Placed on a large garden plot against fields on the northern edge of the village, this is a modest and well-executed ashlar church in Early English Gothic style. The simple interior contains some furnishings of note. The ashlar-faced presbytery is contemporary with the church, but has been altered.

In the seventeenth century Stonecroft, a farmhouse near Newbrough belonging to the Widdrington family, was let to tenants who would ‘keep a priest for the help of poor Catholics in the parishes of Warden and Hexham and places adjoining’. There was a Catholic chapel in the house until 1822, when the property passed to non-Catholic ownership.

In 1860 Fr Francis Kirsopp was appointed to serve Haltwhistle and Haydon Bridge, in the western part of the large Hexham mission area. The new mission at Haydon Bridge was established in 1862 and the church of St John of Beverley and adjoining presbytery built in 1872-3 at a cost of £1,500, the cost being met by the Newbrough Trust, which also endowed the mission. The architect/s for the church have not been established, but the design is clearly of some quality, despite being built on a modest budget, and architectural similarities with the church of Sacred Heart, Byermoor (notably in the design of the west front) and with the later roof at St Wilfrid, Bishop Auckland suggest a possible involvement of Dunn & Hansom. However, there is no documentary information to confirm such an attribution.

The diocesan archive contains a letter of August 1955 requesting the Bishop’s permission to purchase a hut from St Mary’s Hexham for £150 plus carriage. This may relate to the present parish hall.

A reordering was undertaken by the architect Jack Lynn and the church was reopened and consecrated by Bishop Lindsay on 10 May 1984. The service booklet states ‘the original altar has been cleaned and brought forward’.

Description

The building stands on a northeast/southwest axis to suit the slope it stands on, but for this report will be presumed to be conventionally oriented with the altar at the east.

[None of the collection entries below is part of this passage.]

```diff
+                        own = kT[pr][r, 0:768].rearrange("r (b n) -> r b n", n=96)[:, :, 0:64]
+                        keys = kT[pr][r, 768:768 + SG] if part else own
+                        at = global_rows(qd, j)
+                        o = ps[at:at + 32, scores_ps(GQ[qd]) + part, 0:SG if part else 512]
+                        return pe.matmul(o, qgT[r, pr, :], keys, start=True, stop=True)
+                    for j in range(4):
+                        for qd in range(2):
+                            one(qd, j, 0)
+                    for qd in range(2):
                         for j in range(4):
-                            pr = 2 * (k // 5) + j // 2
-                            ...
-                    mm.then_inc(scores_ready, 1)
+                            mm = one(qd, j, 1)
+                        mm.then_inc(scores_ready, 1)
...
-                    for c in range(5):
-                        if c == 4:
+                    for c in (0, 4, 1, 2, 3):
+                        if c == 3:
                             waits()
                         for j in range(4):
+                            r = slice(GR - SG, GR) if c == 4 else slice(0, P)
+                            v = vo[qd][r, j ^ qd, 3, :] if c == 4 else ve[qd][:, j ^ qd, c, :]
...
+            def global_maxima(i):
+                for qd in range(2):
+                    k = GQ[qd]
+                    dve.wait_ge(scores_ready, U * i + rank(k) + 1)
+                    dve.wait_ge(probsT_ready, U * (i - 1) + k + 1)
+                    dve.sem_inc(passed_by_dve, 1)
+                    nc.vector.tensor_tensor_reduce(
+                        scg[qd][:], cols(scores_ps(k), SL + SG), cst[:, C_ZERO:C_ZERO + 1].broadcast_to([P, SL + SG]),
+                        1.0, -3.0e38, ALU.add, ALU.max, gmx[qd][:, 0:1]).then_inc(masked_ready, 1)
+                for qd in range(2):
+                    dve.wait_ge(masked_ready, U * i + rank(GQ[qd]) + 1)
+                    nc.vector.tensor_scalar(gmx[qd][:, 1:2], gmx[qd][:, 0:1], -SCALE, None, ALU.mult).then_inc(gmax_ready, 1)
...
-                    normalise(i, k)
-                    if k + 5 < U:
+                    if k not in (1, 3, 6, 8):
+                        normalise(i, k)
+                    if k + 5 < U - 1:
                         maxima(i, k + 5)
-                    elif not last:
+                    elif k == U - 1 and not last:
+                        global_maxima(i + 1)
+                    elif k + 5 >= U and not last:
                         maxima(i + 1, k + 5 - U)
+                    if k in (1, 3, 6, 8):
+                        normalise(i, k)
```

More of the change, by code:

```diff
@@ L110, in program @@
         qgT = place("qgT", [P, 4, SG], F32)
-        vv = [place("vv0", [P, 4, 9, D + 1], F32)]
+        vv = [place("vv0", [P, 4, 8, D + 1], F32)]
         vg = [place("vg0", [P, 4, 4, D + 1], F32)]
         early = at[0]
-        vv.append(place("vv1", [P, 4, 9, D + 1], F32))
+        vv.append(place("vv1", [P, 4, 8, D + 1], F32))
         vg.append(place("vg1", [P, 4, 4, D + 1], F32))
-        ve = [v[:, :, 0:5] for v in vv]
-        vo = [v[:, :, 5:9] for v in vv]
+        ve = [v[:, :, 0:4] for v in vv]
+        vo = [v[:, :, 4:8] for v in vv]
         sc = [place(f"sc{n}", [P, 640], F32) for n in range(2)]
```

The church was built in 1872-3 of local ashlar stone with blue slate roofs in later thirteenth century Gothic style. Three and a half bay unaisled nave with southwest porch and west gable bellcote, single chancel bay with attached northeast sacristy and a larger building to the north of that which overlaps the north nave. The sacristy is linked to the presbytery to the east by a stone and timber felt roofed lean-to passage set against a separate slate roofed building between church and house.

The west facade faces the entry from North Bank and has a boarded west door within a pointed arch with one order of attached columns set on the high chamfered plinth that runs around the whole building. The hood mould of the arch meets the continuous string course that runs at window cill level around the whole building, the junction marked with the head of a king on the north and a queen on the south. The door is flanked by steep lancets with trefoil heads, with hood moulds and prominent stops. At the base of the gable is a small octofoil and above rises a gabled bellcote with a single bell.

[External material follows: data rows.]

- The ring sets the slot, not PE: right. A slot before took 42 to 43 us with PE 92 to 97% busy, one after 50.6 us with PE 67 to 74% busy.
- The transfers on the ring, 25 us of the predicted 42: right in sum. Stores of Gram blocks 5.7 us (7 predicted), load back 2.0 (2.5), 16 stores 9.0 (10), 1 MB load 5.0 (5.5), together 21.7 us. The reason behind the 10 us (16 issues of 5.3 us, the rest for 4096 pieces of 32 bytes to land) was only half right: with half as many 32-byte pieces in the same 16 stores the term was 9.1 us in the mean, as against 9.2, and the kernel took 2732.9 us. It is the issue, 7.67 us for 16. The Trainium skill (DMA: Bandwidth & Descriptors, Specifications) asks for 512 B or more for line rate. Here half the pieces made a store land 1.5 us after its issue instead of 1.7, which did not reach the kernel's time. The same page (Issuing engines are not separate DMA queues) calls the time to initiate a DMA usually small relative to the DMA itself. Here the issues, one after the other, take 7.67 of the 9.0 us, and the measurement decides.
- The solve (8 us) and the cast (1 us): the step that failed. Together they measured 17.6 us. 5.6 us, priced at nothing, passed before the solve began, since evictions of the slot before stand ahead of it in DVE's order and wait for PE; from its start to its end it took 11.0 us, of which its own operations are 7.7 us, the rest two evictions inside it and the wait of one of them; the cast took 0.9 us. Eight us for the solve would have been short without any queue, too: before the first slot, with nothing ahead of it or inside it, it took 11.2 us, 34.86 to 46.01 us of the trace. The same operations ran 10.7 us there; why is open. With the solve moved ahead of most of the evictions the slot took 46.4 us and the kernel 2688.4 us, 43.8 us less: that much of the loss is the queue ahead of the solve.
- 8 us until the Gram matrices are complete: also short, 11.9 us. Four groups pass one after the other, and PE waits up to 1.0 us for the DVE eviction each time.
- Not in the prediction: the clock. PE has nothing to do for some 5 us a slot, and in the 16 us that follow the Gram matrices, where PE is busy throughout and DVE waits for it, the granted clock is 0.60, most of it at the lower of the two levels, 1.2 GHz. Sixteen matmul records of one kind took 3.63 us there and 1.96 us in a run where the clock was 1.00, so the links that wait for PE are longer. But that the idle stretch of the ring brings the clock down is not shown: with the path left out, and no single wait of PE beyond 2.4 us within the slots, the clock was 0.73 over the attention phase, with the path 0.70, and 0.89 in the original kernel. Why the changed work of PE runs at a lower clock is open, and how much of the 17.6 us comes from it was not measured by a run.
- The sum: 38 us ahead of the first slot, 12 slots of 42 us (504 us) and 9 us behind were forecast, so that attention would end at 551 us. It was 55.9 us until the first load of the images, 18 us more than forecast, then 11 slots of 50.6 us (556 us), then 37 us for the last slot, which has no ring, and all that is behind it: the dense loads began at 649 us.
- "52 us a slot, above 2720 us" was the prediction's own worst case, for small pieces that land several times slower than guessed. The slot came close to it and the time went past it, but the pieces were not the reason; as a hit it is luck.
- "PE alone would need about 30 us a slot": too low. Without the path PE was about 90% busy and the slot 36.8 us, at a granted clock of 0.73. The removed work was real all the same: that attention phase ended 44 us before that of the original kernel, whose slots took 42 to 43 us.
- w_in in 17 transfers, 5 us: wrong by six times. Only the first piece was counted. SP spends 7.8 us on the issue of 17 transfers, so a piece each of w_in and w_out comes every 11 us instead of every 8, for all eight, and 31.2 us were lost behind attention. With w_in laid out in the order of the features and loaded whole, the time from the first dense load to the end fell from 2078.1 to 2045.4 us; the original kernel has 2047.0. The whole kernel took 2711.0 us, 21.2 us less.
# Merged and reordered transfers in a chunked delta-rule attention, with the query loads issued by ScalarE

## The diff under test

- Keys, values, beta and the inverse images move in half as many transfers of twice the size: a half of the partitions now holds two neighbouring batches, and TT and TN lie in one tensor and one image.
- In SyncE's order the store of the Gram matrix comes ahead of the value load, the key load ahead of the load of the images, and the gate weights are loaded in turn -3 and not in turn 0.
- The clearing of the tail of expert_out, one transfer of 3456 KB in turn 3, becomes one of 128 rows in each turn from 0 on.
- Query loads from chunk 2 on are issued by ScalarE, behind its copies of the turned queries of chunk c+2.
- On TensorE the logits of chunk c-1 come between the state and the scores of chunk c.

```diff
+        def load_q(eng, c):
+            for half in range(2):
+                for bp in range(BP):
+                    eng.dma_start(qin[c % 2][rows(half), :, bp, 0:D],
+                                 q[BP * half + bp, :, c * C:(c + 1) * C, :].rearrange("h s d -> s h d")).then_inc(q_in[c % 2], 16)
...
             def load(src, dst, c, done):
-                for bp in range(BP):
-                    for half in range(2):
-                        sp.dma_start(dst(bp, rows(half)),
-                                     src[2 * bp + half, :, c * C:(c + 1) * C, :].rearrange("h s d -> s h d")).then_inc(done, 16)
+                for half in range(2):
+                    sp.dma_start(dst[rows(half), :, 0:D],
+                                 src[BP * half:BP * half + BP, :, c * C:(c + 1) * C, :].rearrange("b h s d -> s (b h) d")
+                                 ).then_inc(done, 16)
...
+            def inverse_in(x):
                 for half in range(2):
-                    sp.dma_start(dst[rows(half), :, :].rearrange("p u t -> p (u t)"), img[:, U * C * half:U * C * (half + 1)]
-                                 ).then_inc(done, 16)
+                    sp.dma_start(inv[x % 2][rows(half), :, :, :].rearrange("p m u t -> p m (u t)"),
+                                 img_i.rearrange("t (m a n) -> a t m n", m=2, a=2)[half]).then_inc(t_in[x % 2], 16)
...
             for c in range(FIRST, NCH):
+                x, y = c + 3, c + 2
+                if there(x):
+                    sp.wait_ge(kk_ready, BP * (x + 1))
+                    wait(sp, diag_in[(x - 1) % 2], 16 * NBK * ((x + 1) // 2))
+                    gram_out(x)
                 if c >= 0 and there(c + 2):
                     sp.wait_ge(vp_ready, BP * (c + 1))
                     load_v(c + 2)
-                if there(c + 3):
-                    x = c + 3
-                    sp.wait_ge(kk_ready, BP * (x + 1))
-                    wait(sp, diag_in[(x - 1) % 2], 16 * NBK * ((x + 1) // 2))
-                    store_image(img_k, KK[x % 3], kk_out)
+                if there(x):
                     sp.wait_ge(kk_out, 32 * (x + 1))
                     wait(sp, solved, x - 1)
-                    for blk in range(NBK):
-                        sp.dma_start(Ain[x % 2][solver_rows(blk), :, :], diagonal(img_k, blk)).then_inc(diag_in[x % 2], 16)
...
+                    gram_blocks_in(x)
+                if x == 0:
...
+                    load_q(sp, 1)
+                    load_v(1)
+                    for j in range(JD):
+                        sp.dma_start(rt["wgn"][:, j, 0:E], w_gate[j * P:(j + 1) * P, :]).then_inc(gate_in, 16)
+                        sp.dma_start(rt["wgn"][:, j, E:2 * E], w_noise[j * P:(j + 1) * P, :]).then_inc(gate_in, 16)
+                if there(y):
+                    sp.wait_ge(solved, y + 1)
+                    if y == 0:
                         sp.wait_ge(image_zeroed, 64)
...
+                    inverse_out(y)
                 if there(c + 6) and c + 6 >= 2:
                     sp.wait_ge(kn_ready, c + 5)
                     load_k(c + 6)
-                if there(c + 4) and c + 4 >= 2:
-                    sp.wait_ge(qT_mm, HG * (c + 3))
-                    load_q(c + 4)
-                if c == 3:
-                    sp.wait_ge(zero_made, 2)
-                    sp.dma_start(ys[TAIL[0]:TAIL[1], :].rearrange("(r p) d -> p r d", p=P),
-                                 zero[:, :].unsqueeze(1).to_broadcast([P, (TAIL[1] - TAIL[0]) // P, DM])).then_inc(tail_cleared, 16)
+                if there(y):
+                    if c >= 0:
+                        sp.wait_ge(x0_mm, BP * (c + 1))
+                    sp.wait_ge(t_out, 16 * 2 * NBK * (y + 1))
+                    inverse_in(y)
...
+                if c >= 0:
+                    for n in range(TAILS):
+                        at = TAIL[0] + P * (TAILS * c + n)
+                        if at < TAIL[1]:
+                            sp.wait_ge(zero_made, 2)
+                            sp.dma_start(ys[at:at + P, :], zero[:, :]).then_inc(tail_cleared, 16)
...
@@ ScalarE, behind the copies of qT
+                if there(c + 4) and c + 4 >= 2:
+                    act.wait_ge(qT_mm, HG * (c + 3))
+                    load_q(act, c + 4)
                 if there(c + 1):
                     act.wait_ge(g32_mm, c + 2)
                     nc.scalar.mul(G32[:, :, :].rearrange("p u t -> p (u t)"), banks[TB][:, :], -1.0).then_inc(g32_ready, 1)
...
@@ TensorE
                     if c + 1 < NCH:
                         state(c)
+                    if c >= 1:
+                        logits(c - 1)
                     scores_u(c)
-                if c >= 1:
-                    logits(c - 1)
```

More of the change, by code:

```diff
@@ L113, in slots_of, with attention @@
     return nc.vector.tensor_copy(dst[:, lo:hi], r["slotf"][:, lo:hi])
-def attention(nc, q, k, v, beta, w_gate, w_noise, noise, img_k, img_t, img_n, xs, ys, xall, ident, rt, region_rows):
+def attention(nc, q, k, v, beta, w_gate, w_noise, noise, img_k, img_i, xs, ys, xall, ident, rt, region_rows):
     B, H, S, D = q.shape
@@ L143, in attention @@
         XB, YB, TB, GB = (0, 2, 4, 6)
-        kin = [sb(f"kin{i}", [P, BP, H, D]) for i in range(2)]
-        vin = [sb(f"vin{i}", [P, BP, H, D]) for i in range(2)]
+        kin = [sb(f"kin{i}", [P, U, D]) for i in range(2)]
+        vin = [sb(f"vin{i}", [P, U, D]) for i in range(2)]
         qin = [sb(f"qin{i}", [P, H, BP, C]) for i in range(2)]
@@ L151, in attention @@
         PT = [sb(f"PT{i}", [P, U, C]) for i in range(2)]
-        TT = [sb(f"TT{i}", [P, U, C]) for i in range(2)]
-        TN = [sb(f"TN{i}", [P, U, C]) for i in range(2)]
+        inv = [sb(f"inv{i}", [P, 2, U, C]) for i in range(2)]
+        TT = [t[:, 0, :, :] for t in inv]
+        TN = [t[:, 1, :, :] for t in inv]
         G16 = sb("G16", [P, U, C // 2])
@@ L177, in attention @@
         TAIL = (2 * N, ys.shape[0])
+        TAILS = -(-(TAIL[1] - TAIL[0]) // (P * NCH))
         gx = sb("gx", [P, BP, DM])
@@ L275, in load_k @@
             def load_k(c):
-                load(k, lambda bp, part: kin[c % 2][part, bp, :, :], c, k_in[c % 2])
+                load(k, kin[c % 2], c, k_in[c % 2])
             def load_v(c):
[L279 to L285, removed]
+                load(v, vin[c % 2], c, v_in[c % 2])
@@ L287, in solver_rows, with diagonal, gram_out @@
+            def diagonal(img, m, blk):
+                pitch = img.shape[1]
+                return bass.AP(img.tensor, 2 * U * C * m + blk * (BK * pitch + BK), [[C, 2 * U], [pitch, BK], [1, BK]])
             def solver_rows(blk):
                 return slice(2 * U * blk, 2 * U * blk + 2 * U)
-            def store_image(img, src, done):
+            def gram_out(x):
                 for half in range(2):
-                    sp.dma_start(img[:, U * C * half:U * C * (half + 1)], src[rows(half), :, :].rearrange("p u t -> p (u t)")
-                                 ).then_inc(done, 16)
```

The western bay of the nave is longer than the rest to accommodate the south door (and possibly to allow for a west gallery), but has just one trefoil lancet on each side. The south porch has a buttressed gable front and the doorway repeats the form of the west door. The other three nave bays are divided by buttresses and have two trefoil lancets sitting on a moulded string course and with prominent stops to their hood mouldings. These mainly have heads of standard Victorian demeanour but there are also some foliate stops with naturalistic foliage and a pair of grotesque lions. Where the cill course stops on the east facade, well carved squirrels are used. The three light east window has geometric tracery and the south wall a trefoil lancet. Both chancel windows have stained glass.

The rectangular building with an east-west ridge overlapping the east bay of the nave and the sacristy has the same plinth and string course as the 1873 church, but lacks its Gothic detail. The west window is a Caernarvon headed lancet and there is a chimney to the north wall.

A lean-to covered way links the sacristy and presbytery. The presbytery is a four-square ashlar-faced structure with a hipped slate roof and a central stack.  It has canted stone lintels to the two first floor window, while on the ground floor there are two pairs of windows on either side of the central door, each pair separated by  columns with foliated capitals, and each window with a shouldered head and chamfered reveals. A modern conservatory has been added in front of the central doorway, and the windows have all been replaced in uPVC. Inside, the house retains its original staircase, with a chunky Gothic newel.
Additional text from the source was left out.